Bei unipolaren Depressionen wird das chemische Element zumeist in Verbindung mit Antidepressiva verabreicht. Manien können im Akutstadium durch Lithium eingedämmt werden, wobei die Anlaufzeit bis zum Wirkungseintritt etwa eine Woche beträgt.

Bei bipolaren Psychosen können Krankheitsphasen oft unterdrückt oder zumindest abgemildert werden. Schizoaffektive Psychosen werden pharmakologisch mit einer Kombinationsgabe von Neuroleptika, Antidepressiva und Lithium therapiert. In manchen Fällen findet Lithium auch Anwendung bei therapieresistenten Schizophrenien, wobei es in Verbindung mit Neuroleptika eingesetzt wird.

Laut zahlreichen Studien setzt Lithium das Selbstmordrisiko bei psychisch Kranken deutlich herab, wobei etwa ein Drittel der Patienten sehr gut auf die entsprechenden Präparate anspricht, während bei den meisten anderen zumindest eine signifikante Besserung zu verzeichnen ist.

Voraussetzung für die Wirksamkeit des Lithiums ist, dass das Präparat regelmäßig eingenommen wird, da es sich um Spiegelmedikamente handelt. Schließlich gilt Lithium als Mittel der zweiten Wahl bei Cluster-Kopfschmerz (Schmerzen zwischen Augen, Stirn und Schläfen).


Risiken & Nebenwirkungen

Obwohl die Wirksamkeit von Lithiumsalzen bei noch immer unklarem Wirkungsmechanismus in der psychiatrischen Praxis erwiesen ist, können zahlreiche unangenehme und sogar gefährliche Nebenwirkungen während der Therapie auftreten.

Zudem ist anzumerken, dass der therapeutische und der toxische Bereich nah beieinander liegen. Bei einer Konzentration von über einem mmol/l droht Vergiftungsgefahr, die bis zum Koma führen kann. Idealerweise beträgt der Spiegel im Blut zwischen 0,6 und 0,8 mmol/l und sollte deswegen im dreimonatigen Rhythmus überprüft werden.

Da Lithium über die Nieren ausgeschieden wird, ist auch eine regelmäßige Überprüfung der Nierenfunktion erforderlich. Patienten mit chronischer oder akuter Niereninsuffizienz dürfen nicht mit Lithium behandelt werden.

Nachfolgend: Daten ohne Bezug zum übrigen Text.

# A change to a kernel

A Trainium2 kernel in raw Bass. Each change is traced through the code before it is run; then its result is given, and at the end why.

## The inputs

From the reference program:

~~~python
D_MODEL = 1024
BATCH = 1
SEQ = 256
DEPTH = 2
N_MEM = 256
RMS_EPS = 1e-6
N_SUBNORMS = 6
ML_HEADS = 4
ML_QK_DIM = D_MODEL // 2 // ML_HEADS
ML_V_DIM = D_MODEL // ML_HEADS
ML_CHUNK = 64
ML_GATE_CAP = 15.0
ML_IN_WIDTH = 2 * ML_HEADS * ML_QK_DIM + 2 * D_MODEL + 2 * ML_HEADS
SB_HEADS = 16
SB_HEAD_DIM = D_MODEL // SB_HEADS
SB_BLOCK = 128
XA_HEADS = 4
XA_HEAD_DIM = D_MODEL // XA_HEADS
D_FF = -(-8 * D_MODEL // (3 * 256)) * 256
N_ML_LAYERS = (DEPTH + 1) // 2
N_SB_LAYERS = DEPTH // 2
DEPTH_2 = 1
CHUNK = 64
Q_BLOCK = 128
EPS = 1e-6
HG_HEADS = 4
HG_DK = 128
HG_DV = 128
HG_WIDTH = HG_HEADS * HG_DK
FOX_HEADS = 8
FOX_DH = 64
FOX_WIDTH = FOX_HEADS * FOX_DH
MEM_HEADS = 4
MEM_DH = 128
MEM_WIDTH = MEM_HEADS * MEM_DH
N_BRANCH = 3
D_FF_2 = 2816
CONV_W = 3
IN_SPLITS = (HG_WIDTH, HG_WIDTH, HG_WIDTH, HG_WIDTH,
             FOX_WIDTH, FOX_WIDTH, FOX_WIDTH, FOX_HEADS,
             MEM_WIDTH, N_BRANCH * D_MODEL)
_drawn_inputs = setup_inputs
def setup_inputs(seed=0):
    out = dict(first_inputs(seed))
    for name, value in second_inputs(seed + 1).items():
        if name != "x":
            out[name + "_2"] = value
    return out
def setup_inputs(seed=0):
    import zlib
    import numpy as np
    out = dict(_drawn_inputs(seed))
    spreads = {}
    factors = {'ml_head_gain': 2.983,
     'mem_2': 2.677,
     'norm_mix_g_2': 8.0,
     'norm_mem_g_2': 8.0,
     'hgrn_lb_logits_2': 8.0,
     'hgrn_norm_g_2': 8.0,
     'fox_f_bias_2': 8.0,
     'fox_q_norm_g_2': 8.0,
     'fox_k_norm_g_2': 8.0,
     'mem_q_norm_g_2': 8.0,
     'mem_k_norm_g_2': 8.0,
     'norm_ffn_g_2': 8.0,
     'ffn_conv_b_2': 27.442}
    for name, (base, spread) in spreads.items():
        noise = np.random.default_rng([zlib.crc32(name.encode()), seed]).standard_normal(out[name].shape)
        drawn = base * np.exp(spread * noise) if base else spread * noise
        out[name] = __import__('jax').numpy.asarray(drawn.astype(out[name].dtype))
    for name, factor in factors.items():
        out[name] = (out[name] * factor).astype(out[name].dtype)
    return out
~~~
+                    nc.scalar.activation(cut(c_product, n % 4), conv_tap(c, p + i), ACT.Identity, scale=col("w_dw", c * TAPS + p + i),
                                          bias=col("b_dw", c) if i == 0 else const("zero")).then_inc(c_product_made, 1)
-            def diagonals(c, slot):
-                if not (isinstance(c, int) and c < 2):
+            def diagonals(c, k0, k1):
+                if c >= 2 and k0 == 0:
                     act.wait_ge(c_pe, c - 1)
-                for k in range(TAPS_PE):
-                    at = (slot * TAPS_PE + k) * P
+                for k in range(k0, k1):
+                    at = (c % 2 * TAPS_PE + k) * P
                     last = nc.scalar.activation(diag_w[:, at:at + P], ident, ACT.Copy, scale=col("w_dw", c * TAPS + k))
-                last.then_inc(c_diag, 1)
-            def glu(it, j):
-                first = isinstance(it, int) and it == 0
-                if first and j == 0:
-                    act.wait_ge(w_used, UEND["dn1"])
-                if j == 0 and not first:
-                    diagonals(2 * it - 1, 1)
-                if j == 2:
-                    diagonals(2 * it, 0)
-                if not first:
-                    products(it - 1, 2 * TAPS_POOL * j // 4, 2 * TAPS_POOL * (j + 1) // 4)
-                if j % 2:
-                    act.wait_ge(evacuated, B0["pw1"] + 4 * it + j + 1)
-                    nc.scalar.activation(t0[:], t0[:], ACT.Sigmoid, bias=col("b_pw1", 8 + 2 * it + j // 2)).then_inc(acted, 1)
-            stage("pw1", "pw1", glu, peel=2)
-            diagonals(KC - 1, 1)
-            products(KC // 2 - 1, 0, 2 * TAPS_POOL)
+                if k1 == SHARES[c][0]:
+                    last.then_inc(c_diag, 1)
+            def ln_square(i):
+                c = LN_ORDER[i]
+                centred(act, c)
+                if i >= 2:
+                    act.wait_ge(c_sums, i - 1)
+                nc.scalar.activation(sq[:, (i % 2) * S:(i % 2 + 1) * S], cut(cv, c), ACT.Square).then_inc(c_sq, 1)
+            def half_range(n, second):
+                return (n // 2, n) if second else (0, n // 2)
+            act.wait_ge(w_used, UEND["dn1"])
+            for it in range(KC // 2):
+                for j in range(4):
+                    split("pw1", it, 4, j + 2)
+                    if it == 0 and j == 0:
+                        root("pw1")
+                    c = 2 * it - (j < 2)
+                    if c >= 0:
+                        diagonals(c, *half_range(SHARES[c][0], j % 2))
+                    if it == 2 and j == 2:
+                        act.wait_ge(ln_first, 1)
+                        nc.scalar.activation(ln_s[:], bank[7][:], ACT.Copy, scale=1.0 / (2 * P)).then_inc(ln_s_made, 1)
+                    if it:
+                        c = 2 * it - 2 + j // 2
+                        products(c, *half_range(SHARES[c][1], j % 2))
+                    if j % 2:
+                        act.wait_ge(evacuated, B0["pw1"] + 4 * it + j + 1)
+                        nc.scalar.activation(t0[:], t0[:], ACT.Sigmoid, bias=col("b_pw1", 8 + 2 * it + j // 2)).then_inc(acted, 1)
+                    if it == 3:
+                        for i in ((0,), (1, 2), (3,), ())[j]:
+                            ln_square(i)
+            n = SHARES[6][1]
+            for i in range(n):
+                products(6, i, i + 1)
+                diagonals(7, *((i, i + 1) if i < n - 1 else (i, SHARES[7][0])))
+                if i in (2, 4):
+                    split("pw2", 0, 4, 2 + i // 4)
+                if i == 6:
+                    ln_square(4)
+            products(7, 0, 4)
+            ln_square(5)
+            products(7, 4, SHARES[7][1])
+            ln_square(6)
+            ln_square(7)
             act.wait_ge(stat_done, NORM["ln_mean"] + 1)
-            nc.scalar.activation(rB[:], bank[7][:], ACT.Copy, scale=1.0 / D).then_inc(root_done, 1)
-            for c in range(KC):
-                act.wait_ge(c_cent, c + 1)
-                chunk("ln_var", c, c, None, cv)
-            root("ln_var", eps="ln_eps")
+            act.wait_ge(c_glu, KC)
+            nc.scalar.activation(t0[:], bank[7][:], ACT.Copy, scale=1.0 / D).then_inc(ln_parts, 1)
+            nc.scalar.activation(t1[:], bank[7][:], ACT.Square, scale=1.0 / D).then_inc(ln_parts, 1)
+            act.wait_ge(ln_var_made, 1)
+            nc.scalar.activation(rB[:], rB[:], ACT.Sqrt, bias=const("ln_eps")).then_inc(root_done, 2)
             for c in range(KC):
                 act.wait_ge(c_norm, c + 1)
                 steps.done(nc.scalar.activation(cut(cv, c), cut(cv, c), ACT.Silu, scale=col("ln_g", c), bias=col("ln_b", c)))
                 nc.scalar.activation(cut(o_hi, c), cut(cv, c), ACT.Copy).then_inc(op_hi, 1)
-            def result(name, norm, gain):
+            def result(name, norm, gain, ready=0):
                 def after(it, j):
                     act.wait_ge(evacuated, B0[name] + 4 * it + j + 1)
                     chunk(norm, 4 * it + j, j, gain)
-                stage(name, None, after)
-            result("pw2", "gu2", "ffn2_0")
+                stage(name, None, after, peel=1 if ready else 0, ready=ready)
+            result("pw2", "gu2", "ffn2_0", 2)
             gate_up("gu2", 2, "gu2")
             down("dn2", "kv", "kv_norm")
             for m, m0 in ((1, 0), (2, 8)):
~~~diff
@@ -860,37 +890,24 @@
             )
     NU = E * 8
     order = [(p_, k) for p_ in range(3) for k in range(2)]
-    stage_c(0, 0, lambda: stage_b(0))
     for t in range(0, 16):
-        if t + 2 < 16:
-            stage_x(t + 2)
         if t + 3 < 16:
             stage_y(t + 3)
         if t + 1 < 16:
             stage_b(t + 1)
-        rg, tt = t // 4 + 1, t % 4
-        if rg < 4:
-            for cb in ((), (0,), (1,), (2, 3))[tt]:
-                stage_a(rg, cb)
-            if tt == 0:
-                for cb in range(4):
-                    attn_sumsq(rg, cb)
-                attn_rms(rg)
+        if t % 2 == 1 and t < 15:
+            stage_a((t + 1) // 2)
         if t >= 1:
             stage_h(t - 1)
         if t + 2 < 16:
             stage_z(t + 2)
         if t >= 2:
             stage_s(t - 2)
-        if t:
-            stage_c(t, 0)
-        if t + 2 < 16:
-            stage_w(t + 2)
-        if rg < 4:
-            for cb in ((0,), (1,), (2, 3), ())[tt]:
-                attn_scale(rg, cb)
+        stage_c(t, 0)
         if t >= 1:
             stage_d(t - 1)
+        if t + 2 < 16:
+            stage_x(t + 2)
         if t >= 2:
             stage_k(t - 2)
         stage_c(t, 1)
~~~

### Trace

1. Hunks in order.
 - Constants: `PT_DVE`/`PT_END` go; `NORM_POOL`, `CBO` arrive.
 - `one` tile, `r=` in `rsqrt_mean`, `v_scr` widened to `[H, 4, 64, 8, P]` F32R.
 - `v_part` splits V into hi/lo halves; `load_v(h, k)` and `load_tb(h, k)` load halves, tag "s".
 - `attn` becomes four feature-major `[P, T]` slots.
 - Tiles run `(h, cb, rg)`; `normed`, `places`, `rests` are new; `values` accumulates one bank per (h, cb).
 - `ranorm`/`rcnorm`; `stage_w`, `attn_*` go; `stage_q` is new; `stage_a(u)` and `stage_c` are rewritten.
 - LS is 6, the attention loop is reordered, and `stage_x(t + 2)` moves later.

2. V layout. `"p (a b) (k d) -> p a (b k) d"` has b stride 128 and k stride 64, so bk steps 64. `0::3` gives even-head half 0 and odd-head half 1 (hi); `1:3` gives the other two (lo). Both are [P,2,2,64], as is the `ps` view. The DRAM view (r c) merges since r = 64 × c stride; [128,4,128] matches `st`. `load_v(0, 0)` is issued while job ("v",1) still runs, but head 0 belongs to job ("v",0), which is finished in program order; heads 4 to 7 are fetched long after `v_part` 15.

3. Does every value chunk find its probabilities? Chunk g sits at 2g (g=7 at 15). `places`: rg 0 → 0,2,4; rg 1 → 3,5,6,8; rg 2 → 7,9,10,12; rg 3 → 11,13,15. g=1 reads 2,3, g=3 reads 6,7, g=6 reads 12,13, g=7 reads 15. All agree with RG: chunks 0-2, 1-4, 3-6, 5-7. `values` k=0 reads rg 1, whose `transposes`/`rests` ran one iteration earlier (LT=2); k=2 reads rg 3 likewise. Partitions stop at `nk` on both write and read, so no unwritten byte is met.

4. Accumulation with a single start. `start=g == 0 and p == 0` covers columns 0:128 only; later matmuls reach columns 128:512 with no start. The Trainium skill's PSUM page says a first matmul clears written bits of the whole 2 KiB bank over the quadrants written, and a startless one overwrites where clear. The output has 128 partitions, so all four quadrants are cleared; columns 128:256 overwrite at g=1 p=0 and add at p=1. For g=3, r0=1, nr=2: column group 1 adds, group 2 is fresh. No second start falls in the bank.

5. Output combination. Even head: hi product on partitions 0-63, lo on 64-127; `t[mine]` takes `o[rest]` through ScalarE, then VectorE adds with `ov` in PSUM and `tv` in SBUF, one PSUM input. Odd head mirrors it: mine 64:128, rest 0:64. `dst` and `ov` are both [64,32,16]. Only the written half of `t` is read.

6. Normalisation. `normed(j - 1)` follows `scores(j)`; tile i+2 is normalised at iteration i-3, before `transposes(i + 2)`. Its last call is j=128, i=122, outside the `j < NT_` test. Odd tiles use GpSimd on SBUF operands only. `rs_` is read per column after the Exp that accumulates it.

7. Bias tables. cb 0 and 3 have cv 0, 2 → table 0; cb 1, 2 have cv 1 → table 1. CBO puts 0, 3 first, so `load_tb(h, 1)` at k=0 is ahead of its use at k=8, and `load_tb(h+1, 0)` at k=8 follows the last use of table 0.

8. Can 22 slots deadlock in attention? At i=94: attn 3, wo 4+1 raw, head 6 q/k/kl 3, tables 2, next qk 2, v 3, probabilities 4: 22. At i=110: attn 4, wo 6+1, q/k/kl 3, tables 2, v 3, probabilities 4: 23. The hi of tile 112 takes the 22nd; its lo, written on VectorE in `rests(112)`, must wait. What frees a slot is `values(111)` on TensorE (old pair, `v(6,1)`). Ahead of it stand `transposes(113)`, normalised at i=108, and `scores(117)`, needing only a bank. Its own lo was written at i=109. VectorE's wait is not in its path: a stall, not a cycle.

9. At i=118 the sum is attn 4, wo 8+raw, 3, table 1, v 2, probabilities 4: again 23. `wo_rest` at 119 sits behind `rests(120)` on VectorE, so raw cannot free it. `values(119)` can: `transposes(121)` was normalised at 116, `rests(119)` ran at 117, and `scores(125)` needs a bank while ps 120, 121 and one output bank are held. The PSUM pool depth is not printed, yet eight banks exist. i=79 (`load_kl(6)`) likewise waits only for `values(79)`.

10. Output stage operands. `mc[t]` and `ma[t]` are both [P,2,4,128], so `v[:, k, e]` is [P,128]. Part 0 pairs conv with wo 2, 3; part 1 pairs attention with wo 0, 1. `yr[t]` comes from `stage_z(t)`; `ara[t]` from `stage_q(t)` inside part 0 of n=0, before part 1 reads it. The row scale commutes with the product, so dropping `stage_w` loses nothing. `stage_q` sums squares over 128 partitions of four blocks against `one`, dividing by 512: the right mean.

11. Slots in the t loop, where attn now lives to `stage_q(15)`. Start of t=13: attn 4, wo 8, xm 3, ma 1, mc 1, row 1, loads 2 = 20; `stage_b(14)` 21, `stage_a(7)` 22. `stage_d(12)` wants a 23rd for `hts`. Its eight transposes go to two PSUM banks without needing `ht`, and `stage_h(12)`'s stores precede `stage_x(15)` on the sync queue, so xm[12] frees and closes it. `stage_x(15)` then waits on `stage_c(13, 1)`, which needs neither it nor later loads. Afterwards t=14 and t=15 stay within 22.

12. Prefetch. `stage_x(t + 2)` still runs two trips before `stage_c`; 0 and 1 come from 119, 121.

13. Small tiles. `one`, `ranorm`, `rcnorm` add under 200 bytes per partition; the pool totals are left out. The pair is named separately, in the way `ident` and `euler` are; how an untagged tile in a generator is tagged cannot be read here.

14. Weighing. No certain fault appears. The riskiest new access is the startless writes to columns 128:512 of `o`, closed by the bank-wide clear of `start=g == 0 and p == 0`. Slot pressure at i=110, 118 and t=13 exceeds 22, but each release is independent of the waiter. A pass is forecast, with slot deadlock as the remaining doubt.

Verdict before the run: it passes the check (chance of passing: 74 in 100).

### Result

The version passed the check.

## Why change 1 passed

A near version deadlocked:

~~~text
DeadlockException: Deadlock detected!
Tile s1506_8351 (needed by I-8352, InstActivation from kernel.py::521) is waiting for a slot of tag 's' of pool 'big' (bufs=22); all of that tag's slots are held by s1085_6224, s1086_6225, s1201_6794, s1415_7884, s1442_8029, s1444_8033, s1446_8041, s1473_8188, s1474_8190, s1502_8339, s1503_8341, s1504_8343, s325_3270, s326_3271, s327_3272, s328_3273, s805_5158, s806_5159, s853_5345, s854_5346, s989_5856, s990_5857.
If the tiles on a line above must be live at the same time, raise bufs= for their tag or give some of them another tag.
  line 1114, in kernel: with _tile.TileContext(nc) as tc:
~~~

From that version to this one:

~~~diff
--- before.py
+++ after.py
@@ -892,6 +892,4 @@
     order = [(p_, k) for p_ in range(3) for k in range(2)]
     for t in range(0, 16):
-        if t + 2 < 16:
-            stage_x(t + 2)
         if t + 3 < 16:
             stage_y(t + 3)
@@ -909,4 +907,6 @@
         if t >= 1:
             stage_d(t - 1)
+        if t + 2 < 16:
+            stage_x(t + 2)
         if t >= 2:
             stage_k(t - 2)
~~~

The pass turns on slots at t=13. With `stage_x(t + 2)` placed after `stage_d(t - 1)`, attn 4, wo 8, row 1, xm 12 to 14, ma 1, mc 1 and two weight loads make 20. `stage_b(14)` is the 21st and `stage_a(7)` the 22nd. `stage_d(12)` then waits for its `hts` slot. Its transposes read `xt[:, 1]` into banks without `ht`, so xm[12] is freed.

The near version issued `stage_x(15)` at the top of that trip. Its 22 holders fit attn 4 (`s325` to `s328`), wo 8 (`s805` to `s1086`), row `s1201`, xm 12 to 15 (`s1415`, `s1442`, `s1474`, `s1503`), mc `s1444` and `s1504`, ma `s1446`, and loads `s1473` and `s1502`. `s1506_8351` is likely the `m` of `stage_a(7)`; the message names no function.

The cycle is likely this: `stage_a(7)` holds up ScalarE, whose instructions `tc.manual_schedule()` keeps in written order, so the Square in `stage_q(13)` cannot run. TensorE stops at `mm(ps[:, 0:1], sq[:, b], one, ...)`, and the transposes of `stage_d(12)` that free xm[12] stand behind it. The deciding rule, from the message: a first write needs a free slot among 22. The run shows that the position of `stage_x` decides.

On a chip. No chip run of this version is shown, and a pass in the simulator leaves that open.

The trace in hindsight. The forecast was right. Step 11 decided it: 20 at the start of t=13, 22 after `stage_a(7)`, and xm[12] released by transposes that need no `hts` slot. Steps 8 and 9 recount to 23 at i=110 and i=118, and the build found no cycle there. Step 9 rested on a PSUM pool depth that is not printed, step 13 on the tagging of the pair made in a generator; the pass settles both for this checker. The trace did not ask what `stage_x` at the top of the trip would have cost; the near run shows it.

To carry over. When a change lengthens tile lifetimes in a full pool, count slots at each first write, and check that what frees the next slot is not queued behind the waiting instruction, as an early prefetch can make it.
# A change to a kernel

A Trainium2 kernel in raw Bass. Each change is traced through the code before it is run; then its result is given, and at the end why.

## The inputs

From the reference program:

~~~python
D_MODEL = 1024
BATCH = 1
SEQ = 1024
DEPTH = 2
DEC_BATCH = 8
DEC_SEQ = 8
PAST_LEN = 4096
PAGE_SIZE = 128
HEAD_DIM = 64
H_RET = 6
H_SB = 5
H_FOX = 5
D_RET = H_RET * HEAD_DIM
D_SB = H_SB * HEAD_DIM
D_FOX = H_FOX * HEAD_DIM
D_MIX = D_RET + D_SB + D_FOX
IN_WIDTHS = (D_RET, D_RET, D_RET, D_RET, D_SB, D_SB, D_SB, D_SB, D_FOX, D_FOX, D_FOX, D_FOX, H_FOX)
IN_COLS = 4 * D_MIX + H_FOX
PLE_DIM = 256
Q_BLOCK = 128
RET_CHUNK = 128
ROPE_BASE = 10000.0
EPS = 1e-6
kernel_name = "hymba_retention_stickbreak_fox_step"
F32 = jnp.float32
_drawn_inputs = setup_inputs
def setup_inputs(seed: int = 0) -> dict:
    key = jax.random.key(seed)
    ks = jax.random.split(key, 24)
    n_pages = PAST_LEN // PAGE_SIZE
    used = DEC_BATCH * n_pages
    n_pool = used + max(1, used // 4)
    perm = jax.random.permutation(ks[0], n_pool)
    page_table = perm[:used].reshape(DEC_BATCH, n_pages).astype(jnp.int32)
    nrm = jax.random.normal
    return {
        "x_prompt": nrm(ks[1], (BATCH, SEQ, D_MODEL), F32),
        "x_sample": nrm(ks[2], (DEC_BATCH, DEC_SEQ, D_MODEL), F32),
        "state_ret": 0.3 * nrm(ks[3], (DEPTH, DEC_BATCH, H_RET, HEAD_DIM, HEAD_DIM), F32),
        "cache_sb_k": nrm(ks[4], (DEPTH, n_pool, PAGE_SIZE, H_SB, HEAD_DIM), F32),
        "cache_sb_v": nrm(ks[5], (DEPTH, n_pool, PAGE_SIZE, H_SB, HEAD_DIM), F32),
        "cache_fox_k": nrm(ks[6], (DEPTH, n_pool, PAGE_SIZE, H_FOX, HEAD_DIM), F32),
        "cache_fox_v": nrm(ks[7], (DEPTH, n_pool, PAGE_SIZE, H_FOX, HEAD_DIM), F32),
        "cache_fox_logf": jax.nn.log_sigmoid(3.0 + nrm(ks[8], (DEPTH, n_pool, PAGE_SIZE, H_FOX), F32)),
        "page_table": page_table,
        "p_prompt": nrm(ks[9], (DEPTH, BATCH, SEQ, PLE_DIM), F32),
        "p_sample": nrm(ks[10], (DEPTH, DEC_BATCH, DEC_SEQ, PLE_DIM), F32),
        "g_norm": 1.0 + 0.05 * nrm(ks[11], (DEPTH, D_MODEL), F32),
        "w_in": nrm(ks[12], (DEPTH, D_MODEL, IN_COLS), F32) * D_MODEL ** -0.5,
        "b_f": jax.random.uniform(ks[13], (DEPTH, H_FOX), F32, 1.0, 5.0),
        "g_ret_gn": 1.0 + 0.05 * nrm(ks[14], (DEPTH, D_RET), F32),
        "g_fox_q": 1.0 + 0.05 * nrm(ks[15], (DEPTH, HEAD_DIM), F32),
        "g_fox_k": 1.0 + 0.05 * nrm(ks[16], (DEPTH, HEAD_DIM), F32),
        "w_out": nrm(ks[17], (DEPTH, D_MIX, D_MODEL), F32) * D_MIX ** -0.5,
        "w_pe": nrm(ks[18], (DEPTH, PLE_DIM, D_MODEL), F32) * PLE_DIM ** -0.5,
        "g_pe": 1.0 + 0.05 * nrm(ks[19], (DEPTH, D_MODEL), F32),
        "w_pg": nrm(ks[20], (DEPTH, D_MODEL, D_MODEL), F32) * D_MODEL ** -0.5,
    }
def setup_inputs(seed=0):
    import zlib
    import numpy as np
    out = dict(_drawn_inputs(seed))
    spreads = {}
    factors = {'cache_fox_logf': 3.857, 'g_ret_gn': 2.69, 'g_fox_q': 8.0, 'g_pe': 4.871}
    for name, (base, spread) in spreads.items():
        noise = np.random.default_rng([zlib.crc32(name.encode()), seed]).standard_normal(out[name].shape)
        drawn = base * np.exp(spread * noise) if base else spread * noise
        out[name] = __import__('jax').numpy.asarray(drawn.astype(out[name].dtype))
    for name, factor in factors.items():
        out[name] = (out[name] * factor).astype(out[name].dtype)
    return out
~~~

Auch verbietet sich eine Therapie bei Herzinsuffizienz.

Häufig auftretende Nebenwirkungen sind verstärkter Harndrang, vermehrter Appetit, Durchfall, Erbrechen, Übelkeit und Gewichtszunahme, wobei vor allem die überflüssigen Pfunde die Compliance vieler Patienten beeinträchtigen, da sie als sehr belastend empfunden werden.

Bei einer zu hohen Dosis können außerdem Trägheit, Apathie und Gleichgültigkeit auftreten. Außerdem ist bei einer Lithiumtherapie auf eine ausreichende Salzzufuhr zu achten, da Lithiumsalze andere Salze aus dem Organismus ausschwemmen. Auf Dauer kann auf diese Weise der Natrium-Spiegel gefährlich tief sinken. All dies macht eine genaue Überwachung der Medikamentengabe notwendig. Selbstmedikation kann bei Lithium lebensbedrohlich werden.